» **Exercise details**:
Everything from the first line of the entries below through the line holding "- DVE stages" must be printed exactly as written.

» **Records to use**:
'''
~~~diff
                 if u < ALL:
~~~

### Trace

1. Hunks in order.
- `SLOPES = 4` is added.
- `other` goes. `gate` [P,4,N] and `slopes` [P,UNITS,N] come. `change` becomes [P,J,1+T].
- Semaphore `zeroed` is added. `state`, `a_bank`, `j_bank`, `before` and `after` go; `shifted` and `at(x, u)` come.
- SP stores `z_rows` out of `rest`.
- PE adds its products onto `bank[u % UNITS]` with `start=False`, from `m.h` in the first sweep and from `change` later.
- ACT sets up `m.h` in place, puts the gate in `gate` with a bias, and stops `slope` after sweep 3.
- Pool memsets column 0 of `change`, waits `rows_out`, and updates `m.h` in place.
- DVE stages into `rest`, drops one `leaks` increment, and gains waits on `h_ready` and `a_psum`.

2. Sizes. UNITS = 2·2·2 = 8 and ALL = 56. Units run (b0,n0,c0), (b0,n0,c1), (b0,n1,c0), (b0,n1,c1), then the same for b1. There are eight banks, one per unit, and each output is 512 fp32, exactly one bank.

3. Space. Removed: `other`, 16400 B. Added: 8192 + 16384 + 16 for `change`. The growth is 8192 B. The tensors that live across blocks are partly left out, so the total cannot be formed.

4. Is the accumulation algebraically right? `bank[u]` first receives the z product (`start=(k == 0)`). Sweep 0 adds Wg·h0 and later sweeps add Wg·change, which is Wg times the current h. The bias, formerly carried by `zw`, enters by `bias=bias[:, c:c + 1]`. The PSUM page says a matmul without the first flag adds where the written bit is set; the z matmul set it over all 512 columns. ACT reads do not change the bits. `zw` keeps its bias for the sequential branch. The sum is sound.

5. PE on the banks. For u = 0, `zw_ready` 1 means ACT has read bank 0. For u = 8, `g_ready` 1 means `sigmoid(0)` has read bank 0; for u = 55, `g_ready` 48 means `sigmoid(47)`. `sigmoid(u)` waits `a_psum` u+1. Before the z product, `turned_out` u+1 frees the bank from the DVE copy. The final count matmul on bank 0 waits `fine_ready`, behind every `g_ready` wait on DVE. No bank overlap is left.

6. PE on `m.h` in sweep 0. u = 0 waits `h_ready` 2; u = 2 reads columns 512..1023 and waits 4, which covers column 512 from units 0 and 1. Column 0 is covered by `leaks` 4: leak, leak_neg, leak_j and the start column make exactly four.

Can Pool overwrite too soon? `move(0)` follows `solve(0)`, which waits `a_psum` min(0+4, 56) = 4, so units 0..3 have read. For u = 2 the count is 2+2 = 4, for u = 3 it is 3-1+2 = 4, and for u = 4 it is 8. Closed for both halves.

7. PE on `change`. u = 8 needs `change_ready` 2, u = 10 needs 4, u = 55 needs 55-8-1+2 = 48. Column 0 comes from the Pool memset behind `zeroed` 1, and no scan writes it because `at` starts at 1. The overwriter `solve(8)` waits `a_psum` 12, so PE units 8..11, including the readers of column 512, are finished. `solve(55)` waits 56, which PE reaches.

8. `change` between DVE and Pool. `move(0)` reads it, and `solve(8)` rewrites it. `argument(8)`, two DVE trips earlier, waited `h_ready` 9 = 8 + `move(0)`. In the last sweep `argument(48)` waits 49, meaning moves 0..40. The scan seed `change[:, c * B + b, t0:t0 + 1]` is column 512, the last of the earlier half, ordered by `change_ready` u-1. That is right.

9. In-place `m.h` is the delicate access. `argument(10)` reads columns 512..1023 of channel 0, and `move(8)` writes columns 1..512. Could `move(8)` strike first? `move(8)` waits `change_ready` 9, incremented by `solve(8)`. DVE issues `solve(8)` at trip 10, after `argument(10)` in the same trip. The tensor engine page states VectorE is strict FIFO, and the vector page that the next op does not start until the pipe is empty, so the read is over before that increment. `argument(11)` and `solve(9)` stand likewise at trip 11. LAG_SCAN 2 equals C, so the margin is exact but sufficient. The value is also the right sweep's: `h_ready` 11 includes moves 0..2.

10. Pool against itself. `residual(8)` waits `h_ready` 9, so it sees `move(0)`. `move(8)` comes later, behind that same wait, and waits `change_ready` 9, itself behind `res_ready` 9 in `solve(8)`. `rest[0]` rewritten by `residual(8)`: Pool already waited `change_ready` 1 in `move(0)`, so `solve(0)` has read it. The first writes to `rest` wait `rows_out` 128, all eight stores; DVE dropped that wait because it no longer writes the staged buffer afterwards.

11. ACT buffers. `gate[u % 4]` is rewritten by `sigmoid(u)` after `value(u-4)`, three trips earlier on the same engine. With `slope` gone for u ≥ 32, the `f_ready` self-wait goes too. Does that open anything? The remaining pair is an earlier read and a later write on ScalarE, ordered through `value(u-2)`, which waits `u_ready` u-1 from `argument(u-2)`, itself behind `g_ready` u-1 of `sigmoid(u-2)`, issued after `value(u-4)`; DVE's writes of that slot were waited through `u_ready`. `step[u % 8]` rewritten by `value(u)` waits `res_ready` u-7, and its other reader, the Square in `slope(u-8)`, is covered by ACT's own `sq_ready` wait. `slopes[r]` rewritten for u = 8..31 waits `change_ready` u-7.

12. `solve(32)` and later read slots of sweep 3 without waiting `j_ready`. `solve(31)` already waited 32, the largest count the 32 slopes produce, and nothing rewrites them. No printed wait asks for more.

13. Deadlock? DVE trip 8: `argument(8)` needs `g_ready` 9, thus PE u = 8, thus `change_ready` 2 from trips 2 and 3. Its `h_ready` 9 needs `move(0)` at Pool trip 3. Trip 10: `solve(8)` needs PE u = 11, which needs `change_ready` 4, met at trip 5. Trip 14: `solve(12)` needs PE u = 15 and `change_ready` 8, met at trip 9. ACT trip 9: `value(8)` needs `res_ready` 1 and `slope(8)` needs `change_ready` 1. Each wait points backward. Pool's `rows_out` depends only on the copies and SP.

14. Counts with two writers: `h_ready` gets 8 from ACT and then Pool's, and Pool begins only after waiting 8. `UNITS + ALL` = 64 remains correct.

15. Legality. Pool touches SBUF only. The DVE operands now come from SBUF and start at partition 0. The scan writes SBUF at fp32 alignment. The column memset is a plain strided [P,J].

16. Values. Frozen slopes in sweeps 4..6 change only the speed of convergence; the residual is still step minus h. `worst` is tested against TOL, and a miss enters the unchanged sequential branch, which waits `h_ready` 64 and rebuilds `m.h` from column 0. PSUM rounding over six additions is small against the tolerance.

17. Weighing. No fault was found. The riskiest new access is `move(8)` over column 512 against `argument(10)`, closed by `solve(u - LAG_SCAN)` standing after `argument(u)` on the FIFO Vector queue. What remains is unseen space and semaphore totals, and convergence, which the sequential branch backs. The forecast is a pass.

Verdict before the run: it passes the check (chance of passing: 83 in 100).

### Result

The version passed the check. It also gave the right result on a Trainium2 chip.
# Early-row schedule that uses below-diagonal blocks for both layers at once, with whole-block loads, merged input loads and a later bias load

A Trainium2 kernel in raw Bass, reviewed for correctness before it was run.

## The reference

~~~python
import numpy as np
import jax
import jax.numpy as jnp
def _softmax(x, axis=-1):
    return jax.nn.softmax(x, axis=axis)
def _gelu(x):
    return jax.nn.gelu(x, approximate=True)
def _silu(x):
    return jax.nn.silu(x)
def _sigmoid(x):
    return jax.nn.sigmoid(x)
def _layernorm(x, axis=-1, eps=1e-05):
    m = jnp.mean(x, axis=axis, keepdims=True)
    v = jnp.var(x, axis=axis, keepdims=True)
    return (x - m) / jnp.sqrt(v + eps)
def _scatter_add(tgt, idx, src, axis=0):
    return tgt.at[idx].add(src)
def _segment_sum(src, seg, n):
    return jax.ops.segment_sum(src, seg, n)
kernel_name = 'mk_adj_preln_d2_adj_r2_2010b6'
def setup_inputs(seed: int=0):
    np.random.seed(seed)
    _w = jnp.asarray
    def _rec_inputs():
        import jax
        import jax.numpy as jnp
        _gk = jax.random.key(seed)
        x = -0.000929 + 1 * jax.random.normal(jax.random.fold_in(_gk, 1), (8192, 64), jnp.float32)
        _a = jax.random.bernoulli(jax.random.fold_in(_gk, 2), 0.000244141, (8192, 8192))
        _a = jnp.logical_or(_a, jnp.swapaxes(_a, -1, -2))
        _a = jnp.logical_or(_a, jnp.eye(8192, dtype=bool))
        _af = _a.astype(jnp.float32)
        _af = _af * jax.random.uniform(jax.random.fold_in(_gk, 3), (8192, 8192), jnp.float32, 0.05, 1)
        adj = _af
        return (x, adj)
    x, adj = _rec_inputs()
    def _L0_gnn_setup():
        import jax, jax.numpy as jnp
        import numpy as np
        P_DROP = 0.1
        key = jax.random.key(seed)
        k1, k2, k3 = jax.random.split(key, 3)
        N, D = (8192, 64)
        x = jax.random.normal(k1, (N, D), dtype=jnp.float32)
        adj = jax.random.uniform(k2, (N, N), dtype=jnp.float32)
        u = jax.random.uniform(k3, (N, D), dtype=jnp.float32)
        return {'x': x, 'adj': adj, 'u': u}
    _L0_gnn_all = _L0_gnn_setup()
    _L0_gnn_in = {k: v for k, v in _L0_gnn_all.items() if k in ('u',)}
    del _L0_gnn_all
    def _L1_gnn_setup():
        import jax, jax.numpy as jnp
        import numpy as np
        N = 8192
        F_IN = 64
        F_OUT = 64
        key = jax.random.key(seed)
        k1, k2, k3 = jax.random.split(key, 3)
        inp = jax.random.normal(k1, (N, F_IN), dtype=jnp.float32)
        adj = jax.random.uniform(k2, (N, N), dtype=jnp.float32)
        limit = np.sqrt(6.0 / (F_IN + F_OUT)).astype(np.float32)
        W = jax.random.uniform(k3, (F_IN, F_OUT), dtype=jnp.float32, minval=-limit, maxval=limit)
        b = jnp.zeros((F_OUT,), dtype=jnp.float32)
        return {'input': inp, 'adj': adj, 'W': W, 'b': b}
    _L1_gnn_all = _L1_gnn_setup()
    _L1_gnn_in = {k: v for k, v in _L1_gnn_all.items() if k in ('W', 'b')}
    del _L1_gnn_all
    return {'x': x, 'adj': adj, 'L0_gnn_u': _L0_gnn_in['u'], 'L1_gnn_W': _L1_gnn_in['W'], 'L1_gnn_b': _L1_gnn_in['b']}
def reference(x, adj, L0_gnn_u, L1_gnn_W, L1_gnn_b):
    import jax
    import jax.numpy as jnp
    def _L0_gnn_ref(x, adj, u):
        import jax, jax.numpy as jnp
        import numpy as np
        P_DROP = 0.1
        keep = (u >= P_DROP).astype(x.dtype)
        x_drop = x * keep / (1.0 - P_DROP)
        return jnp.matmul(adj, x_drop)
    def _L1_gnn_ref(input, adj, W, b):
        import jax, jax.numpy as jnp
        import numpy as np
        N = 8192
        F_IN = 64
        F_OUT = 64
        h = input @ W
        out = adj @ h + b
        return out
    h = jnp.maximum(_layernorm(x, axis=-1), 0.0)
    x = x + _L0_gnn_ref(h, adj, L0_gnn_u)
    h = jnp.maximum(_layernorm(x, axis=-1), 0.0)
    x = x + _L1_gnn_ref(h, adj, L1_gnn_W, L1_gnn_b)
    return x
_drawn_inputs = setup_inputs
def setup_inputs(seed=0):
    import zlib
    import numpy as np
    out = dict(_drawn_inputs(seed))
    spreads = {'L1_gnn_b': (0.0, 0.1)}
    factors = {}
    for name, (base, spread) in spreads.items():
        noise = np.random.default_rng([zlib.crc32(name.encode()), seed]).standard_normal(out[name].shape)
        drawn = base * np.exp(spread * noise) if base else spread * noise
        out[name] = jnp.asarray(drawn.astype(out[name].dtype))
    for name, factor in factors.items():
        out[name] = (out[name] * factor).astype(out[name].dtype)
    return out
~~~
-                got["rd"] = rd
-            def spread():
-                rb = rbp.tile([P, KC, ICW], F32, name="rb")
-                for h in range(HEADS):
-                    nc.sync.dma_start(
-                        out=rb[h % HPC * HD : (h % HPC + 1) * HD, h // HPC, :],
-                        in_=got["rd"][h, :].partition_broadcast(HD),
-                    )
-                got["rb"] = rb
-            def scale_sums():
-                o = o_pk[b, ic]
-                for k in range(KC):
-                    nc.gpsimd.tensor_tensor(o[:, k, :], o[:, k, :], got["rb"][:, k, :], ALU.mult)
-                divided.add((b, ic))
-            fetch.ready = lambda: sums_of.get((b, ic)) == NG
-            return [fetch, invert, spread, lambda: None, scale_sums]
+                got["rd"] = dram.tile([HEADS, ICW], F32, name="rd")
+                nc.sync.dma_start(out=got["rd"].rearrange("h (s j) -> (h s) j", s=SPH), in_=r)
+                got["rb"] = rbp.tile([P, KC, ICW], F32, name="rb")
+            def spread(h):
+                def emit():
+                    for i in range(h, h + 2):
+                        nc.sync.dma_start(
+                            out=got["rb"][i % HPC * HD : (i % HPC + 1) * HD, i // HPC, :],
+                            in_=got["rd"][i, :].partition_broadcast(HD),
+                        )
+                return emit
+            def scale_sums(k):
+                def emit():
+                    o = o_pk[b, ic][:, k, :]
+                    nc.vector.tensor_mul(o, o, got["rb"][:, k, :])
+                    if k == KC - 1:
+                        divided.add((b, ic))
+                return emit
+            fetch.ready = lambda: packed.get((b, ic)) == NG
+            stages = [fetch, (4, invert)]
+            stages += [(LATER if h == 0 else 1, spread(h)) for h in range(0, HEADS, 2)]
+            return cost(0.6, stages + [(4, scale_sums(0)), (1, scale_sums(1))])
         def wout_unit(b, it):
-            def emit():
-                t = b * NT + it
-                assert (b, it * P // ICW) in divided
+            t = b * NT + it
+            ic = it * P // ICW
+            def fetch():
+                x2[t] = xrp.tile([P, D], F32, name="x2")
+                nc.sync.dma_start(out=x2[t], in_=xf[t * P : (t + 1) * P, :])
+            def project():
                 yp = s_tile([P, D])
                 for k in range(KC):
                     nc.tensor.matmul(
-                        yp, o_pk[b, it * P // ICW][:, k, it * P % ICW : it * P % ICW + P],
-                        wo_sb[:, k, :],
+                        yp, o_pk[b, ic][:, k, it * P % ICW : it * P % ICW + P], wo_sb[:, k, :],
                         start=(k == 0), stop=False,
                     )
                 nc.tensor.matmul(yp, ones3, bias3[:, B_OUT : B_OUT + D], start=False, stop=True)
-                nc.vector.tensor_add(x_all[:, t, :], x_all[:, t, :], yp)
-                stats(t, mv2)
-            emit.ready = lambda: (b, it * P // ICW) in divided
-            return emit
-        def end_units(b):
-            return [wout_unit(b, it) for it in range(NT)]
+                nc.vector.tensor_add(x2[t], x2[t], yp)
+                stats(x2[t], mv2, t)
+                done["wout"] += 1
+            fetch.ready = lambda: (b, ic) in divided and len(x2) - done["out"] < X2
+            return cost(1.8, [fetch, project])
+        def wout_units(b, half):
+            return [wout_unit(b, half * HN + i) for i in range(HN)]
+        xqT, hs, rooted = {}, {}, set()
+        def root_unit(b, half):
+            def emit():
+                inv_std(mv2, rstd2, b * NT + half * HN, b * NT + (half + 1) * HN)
'''
» **Result of this task**:
~~~diff
                 if u < ALL:
~~~

### Trace

1. Hunks in order.
- `SLOPES = 4` is added.
- `other` goes. `gate` [P,4,N] and `slopes` [P,UNITS,N] come. `change` becomes [P,J,1+T].
- Semaphore `zeroed` is added. `state`, `a_bank`, `j_bank`, `before` and `after` go; `shifted` and `at(x, u)` come.
- SP stores `z_rows` out of `rest`.
- PE adds its products onto `bank[u % UNITS]` with `start=False`, from `m.h` in the first sweep and from `change` later.
- ACT sets up `m.h` in place, puts the gate in `gate` with a bias, and stops `slope` after sweep 3.
- Pool memsets column 0 of `change`, waits `rows_out`, and updates `m.h` in place.
- DVE stages into `rest`, drops one `leaks` increment, and gains waits on `h_ready` and `a_psum`.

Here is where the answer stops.